### Task
Among the records below, determine how many lines have the word "time" in them; output only the number.

### Supplied data
----------------------------------------
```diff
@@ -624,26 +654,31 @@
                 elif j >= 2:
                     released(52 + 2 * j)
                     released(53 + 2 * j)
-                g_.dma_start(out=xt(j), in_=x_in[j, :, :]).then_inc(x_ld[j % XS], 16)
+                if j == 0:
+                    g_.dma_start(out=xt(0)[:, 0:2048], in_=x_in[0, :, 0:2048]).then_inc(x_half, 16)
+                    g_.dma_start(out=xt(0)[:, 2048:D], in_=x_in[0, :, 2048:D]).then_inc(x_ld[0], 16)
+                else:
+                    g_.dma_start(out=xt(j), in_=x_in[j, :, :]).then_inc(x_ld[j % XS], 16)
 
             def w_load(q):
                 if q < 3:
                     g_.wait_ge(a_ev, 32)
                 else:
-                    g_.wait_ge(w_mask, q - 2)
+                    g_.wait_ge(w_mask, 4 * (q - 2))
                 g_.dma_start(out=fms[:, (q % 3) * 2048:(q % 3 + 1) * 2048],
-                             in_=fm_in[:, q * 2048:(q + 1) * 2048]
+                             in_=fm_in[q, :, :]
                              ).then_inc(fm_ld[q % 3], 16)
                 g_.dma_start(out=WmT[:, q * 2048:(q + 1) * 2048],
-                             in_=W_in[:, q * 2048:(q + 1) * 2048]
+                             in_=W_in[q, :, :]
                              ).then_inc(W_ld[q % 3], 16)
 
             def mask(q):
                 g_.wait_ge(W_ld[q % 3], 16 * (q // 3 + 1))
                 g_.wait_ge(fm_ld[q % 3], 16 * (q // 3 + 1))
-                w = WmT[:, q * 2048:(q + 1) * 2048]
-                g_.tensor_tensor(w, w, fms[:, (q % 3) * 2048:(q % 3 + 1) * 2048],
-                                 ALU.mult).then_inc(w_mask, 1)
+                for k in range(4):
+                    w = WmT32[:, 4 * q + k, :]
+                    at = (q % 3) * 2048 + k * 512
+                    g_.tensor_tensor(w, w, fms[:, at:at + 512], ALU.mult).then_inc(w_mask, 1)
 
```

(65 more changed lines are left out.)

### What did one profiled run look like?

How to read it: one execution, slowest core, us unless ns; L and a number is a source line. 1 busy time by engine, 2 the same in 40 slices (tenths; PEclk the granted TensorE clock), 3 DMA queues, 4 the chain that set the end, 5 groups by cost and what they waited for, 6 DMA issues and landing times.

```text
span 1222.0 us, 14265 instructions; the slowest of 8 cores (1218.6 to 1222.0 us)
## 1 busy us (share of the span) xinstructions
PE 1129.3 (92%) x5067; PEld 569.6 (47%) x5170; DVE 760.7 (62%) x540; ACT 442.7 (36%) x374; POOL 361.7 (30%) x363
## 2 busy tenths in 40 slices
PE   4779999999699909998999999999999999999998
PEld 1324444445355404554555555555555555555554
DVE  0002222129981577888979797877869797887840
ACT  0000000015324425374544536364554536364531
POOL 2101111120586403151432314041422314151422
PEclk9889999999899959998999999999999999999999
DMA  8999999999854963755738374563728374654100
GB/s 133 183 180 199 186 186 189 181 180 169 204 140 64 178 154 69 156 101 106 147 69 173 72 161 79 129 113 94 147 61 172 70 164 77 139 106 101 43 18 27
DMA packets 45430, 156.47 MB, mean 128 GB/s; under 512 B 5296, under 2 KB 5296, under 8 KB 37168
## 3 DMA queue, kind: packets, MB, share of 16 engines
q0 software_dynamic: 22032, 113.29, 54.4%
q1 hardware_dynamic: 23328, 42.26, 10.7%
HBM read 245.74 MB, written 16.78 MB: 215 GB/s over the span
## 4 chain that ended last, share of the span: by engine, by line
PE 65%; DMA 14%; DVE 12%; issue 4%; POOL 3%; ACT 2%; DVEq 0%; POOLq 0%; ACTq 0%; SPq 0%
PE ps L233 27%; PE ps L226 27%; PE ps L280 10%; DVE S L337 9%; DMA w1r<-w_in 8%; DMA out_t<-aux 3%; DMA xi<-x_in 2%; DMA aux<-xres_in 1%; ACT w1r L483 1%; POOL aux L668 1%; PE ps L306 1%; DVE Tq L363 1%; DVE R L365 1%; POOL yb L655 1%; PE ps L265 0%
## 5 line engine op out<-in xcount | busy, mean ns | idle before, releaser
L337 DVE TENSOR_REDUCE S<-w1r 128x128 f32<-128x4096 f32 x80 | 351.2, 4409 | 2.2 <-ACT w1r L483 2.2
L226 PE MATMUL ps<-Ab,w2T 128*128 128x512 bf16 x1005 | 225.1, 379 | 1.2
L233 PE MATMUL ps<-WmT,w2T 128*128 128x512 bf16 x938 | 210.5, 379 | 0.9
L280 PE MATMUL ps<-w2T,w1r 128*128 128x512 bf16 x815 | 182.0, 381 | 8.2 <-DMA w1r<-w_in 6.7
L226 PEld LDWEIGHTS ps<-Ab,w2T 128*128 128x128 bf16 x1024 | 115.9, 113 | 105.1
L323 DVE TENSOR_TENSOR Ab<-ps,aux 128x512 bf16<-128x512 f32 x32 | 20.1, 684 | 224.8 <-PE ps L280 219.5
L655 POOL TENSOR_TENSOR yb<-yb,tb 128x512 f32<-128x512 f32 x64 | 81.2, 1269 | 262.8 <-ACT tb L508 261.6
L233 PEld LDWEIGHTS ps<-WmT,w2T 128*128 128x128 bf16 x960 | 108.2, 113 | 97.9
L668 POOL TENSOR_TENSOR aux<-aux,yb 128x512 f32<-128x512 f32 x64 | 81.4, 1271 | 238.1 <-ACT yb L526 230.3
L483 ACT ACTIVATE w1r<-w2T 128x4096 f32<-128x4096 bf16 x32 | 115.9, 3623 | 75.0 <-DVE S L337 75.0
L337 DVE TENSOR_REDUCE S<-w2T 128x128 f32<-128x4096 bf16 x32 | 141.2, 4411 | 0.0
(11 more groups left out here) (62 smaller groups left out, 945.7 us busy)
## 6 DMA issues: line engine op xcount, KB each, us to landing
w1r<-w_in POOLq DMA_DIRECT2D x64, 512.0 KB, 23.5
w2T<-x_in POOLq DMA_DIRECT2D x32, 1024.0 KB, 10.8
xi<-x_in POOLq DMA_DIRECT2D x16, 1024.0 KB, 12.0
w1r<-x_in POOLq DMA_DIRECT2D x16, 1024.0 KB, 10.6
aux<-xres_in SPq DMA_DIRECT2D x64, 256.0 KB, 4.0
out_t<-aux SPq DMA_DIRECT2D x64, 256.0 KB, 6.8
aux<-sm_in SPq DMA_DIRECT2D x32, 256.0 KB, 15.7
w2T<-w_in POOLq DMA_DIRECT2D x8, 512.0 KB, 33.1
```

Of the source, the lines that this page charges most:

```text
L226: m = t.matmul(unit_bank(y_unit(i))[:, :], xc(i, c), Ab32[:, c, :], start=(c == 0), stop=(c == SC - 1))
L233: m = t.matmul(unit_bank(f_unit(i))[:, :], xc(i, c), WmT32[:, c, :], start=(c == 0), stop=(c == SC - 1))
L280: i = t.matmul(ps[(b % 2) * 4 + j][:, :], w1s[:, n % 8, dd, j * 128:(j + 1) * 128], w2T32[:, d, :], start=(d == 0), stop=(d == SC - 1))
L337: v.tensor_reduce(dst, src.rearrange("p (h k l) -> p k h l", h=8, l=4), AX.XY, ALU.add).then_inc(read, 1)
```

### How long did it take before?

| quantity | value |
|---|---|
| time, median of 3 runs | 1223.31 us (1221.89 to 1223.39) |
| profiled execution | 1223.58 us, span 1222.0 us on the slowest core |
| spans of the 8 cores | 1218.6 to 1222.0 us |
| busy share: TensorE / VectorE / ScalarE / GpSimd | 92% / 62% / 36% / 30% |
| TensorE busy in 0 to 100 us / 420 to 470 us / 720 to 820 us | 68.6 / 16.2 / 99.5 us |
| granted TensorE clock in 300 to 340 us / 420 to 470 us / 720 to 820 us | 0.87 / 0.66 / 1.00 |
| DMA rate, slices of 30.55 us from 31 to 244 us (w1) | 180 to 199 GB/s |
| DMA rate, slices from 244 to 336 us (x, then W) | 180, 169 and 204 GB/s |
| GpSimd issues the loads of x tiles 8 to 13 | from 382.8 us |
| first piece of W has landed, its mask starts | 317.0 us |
----------------------------------------
### Written response
2